**Your instructions:** Return each line of the records below that contains the word "mult".

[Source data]
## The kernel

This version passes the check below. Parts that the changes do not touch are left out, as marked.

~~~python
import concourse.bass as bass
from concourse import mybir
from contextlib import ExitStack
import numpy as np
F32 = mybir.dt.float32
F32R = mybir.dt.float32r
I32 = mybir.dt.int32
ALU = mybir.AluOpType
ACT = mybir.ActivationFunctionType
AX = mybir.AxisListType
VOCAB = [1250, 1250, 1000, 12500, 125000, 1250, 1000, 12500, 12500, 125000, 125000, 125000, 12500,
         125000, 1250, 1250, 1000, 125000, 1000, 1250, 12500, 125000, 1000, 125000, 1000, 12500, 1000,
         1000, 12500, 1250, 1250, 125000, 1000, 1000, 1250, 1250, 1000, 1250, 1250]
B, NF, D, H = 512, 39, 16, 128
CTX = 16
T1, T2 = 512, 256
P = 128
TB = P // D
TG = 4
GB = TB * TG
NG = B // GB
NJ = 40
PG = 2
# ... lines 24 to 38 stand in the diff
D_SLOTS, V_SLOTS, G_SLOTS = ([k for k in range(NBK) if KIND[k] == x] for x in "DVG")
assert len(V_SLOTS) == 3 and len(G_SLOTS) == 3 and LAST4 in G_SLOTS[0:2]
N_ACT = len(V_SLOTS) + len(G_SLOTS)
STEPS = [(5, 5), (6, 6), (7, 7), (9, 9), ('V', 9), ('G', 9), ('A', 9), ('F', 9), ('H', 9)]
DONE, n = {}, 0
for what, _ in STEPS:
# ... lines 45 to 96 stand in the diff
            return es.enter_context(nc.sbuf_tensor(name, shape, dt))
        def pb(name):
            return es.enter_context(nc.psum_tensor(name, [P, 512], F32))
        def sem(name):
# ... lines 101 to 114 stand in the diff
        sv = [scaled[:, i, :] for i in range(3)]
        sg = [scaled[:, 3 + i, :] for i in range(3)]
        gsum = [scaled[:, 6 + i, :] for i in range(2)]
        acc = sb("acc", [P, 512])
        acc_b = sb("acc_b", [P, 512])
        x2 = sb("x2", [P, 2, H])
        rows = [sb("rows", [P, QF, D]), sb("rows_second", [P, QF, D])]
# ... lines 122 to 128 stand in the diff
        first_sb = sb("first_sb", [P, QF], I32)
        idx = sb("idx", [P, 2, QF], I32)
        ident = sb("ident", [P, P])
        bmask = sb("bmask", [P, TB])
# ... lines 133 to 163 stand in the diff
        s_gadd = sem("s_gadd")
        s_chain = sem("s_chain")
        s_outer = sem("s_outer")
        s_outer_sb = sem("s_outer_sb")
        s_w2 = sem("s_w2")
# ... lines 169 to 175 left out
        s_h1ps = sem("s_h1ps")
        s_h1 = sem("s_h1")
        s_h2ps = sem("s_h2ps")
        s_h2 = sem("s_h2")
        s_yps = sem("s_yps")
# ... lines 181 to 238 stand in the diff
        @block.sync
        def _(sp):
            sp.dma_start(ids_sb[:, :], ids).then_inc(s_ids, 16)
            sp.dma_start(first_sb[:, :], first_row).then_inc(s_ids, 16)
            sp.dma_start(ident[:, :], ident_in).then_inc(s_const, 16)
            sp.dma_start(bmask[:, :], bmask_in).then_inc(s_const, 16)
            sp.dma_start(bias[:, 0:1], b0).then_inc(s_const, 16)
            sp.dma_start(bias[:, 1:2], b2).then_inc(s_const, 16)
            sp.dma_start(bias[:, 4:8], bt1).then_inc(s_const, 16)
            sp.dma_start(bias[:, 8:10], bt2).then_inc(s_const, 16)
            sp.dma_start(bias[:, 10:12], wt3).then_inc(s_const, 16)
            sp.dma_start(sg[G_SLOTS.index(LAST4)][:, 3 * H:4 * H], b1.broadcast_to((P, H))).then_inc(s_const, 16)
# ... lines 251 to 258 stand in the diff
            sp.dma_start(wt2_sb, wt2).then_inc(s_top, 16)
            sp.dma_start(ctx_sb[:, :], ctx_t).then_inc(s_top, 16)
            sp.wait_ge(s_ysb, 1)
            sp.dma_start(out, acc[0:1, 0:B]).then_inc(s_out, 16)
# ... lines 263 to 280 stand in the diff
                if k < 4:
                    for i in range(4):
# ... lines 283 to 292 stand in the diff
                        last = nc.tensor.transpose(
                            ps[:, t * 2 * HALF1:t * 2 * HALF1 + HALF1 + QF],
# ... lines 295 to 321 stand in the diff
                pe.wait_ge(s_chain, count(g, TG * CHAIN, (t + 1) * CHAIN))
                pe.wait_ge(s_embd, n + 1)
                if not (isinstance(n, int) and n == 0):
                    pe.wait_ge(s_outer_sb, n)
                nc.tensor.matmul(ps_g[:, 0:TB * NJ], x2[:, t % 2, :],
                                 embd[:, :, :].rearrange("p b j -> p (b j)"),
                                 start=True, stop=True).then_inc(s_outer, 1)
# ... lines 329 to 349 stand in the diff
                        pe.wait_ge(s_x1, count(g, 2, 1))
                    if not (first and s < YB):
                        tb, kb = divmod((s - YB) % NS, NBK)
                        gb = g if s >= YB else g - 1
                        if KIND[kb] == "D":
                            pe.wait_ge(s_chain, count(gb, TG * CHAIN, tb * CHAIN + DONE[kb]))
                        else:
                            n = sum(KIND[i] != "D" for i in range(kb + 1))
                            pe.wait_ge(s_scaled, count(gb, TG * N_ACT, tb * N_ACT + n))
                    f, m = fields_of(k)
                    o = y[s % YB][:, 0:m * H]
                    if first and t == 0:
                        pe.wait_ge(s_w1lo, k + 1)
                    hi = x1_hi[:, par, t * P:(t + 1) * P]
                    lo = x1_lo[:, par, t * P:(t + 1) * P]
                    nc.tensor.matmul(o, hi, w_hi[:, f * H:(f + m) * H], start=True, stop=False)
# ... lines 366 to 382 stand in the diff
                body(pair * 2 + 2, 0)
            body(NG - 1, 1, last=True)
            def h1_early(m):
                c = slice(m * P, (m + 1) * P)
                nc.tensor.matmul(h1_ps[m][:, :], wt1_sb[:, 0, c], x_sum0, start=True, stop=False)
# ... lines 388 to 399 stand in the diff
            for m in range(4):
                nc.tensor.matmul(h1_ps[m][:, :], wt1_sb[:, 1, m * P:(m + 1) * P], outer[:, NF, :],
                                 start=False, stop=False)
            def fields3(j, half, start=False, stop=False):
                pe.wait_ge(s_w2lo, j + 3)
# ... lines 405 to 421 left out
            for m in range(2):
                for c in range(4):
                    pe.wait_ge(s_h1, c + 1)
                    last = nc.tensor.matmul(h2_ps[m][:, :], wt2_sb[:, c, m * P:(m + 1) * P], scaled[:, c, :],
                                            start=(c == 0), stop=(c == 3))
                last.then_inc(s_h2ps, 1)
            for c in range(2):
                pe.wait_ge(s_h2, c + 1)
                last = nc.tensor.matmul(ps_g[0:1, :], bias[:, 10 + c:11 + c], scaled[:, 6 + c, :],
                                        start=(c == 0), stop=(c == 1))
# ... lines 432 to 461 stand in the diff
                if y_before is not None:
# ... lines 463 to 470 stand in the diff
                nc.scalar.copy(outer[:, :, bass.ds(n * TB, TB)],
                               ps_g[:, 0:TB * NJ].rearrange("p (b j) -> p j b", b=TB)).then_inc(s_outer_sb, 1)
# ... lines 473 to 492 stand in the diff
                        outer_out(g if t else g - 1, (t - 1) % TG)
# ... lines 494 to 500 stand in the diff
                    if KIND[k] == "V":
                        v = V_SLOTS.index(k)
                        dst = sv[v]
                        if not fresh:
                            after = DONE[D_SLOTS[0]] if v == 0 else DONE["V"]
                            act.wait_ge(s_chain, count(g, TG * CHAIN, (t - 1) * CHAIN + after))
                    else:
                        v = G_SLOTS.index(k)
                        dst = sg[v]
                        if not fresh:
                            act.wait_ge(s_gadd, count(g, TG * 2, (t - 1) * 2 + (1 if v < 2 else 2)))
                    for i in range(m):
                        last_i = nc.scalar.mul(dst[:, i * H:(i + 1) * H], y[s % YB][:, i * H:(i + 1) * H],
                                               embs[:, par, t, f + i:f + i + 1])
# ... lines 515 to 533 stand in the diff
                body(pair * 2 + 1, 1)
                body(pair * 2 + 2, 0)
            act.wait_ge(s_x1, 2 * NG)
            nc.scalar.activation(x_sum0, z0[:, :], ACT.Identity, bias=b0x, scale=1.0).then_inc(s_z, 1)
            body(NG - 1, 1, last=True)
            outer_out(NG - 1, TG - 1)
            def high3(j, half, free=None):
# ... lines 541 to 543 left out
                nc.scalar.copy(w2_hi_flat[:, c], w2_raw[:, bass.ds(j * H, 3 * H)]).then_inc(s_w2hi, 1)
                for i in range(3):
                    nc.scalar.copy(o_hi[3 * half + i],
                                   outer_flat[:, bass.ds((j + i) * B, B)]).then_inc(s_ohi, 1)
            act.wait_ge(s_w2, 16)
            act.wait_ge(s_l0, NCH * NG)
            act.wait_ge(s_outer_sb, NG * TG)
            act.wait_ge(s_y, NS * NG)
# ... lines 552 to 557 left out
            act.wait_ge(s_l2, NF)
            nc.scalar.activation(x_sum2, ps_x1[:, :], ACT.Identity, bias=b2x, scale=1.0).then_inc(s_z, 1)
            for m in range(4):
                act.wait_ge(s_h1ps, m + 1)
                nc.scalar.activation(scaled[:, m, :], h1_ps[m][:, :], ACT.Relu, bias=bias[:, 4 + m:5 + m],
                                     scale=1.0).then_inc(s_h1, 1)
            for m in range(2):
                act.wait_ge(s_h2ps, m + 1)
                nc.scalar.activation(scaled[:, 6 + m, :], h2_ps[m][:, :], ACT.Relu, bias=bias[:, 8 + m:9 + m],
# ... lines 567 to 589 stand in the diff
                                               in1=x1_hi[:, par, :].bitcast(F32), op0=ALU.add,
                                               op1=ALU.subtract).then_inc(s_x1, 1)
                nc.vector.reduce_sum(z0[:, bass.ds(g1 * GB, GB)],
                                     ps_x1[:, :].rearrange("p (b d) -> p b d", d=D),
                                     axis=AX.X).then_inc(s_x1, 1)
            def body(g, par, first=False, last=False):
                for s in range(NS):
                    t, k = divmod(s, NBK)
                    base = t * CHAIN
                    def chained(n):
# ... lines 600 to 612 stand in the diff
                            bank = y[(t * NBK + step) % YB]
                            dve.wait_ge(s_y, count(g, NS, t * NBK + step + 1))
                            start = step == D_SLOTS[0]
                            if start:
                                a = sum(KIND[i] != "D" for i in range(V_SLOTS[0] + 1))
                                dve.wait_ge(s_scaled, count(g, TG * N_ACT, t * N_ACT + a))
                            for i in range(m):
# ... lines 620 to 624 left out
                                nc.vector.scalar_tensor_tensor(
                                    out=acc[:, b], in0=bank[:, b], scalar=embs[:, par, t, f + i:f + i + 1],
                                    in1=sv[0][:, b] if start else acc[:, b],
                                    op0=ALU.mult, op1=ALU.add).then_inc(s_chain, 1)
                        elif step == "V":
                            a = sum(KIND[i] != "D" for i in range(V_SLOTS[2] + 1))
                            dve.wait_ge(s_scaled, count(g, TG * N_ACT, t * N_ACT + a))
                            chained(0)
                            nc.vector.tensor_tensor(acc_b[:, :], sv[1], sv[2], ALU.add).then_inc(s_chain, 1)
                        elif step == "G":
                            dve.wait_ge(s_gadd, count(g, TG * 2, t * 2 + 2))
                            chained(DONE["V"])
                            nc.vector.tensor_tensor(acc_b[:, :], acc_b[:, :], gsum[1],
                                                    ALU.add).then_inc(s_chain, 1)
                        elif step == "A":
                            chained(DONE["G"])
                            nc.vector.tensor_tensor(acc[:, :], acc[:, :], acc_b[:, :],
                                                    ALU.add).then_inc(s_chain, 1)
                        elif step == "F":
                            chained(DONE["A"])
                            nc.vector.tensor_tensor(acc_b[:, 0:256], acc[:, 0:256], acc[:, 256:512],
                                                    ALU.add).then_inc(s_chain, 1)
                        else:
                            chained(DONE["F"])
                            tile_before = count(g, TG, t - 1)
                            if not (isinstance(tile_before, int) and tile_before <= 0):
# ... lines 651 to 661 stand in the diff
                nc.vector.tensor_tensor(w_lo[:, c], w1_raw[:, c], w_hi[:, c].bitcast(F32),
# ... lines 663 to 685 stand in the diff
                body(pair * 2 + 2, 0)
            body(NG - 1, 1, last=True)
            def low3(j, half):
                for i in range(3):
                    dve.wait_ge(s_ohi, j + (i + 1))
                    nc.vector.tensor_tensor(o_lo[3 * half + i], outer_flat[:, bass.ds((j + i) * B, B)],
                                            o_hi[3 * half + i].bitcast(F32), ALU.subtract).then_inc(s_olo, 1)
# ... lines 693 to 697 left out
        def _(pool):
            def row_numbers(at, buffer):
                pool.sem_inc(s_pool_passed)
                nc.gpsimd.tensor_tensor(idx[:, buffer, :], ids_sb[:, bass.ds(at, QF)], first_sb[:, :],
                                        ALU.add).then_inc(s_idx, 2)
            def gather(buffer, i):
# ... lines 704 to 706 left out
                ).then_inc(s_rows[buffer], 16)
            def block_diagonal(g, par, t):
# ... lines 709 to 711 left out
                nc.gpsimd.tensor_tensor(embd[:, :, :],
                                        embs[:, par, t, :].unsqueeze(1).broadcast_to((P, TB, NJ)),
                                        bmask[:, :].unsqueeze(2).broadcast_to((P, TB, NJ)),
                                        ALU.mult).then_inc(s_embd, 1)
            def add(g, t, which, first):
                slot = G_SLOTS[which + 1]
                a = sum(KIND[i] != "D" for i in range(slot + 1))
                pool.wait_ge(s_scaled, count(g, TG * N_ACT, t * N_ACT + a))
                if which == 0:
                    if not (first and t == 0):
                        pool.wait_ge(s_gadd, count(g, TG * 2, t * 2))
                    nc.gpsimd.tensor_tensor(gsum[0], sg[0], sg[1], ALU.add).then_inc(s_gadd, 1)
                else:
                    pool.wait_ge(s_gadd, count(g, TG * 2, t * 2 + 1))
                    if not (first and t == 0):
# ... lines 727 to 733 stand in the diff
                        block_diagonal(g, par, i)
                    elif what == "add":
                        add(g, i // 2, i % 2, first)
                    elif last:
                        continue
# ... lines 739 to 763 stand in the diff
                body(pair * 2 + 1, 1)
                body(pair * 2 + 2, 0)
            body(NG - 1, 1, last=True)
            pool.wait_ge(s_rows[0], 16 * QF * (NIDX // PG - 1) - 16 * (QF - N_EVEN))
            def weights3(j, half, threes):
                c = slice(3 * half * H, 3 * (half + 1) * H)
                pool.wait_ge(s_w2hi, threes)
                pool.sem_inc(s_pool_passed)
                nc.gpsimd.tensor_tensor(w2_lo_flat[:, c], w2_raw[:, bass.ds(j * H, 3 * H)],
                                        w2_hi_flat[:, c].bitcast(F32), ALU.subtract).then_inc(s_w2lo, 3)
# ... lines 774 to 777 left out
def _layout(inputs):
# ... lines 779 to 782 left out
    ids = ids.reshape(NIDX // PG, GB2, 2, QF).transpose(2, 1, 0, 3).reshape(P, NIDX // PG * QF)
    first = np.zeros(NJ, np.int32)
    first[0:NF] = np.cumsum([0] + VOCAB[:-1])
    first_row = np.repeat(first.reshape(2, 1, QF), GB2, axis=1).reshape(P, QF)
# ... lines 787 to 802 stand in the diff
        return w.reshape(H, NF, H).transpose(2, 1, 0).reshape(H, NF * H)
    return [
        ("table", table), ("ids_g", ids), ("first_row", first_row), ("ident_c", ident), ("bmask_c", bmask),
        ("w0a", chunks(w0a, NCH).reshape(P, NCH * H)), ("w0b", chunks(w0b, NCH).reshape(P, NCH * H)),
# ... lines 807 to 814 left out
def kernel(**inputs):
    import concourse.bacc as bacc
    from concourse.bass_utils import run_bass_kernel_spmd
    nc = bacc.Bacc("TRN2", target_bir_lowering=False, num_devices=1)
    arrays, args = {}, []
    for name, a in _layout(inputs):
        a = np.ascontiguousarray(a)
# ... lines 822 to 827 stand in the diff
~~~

**Problem solution:**
                                    op0=ALU.mult, op1=ALU.add).then_inc(s_chain, 1)
                                        ALU.mult).then_inc(s_embd, 1)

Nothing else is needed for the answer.